Relembrando o encontro na noite anterior,nem sabia que quando o viu ainda havia um pingo de saudade daqueles olhos bêbados.Estavam alegres no mesmo bloco, amigos perdidos na multidão. Fizeram-se companhia e depois do gole na cerveja quente, um beijo. Cansados, sentaram na areia contemplando o mar e dissertaram brevemente sobre suas vidas: tanto tempo, outros namoros terminados, referenciais desfeitos, uma ou outra paixão platônica, mas nada tão intenso, tão estável, duradouro.
“ Você encontrou, finalmente, a sua mulher ideal?”...” Sim, mas a perdi de vista quando não acreditei que eu a merecia”...” E você, amou alguém?”...”Talvez, parece que depois que acaba não se sabe mais ao certo o que nos uniu”.
“ Você encontrou, finalmente, a sua mulher ideal?”...” Sim, mas a perdi de vista quando não acreditei que eu a merecia”...” E você, amou alguém?”...”Talvez, parece que depois que acaba não se sabe mais ao certo o que nos uniu”.

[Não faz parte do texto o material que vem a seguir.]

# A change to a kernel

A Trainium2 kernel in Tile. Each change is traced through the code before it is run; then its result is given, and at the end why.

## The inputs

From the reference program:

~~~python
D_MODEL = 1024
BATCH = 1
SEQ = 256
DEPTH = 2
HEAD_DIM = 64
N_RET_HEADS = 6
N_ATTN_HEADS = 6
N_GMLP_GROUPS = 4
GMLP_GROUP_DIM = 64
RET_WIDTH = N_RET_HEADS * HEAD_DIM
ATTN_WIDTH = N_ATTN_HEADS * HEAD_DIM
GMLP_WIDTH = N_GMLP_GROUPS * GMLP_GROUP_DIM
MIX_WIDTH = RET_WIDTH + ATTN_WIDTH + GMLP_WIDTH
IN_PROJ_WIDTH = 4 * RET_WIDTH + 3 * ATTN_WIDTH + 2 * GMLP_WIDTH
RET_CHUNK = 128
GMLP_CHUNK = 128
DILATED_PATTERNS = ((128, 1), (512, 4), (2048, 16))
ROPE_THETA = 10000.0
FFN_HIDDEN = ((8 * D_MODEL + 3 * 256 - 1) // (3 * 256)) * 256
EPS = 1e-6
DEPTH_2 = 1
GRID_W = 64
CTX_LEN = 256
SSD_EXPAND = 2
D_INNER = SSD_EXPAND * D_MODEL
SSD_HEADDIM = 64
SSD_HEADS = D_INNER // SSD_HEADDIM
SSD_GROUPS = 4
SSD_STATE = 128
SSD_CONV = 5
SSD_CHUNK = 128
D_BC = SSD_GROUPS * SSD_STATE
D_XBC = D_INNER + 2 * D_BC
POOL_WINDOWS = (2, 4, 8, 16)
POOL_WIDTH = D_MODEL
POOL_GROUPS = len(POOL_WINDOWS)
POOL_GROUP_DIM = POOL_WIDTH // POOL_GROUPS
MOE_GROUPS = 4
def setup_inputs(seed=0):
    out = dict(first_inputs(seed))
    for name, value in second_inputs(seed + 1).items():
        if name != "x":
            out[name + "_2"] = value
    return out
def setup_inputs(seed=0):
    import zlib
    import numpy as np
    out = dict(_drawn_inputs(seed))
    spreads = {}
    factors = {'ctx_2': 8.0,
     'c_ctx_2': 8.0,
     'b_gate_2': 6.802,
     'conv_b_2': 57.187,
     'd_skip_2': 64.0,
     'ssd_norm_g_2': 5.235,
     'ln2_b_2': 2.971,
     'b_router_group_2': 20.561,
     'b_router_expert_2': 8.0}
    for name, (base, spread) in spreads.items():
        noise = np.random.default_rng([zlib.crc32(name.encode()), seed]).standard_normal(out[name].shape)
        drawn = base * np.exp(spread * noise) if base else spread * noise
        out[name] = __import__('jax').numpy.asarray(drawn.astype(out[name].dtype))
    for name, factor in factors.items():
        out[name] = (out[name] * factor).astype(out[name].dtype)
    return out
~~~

Ele ainda dormia quando debruçou seus olhos naquela imagem e sentiu um restinho de saudade de abraçá-lo como antes, de encaixar-se naquele corpo, abandonada. Foi então que ele abriu os olhos.Aqueles olhos bêbados. Em seguida abriu um sorriso, os braços e a puxou pra perto. Beijou sua testa, seu rosto e disse um "bom dia" preguiçoso antes de vestir a roupa com uma expressão impune.” A gente se vê...”, disse juntando a chave, a carteira, o celular...” Te ligo qualquer dia desses...”fechando a porta atrás de si.Deixou-a com a frase evasiva ecoando, costurando desfechos.Deixou uma inquietação que se pensava superada.Agora restava recomeçar algo que parecia ter completado, teria que recomeçar a esquecê-lo.
Afundou a cabeça no travesseiro, cobriu o rosto com o lençol e tentou retomar a consciência de que os elementos que tinha não eram suficientes pra recompor um romance despedaçado.Talvez apenas lhe rendesse mais um desses poemas que doem.
*
*
Marla de Queiroz.
P.S.: Texto escrito para revista DROPS RIO 2ª Edição.
13 comentários:
E como estes poemas doem ...
Quisera eu saber fazer poemas .
Saudades de suas lindas palavras.
Beijos e bom feriado.
é sempre bom ler um poema de qualidade.
de qualquer jeito meu blog é novo e seria legal
se você desses dicas ou criticas.
http://chaverde.wordpress.com
Agradecido.
Uau! Well...
Que dizer pra expressar? Talvez...'amei'?...
;)
Beijo.
hummm, esse texto lindo eu já conheço, bem oportuno!!!!
poemas que doem... fico pensando: qual não dói? ainda que gozo, vem de uma tensão de urgência.
linda, te adoro!
poetabraços
clauky
Nós homens somos uns crápulas. Acho que vc sabe disso...
Ótimo texto
Marla, querida. Tinha te achado pela net e te adicionado nos meus favoritos. Aí perdi tudo. Formatei essa bodeguinha e nunca mais tinha tido oportunidade de ler seus textos tão bem escritos. Que bom que te reencontrei.. que bom que cheguei aqui e encontrei um texto maravilhoso.. que bom! Agora estás guardada entre meus preferidos de novo. Volto mais vezes. Beijo e tudo de bom. :)
Recomeçar a esquecer...
é uma tarefa difícil e árdua...
e também dói como alguns poemas...
Parabéns, Linda! Você vai brilhar cada vez mais!
Tá uma uva este texto!
Gy
Marla, estou totalmente viciada nos seus textos!!! (aquela historia do mar e da ira é demaaaaais!!!!)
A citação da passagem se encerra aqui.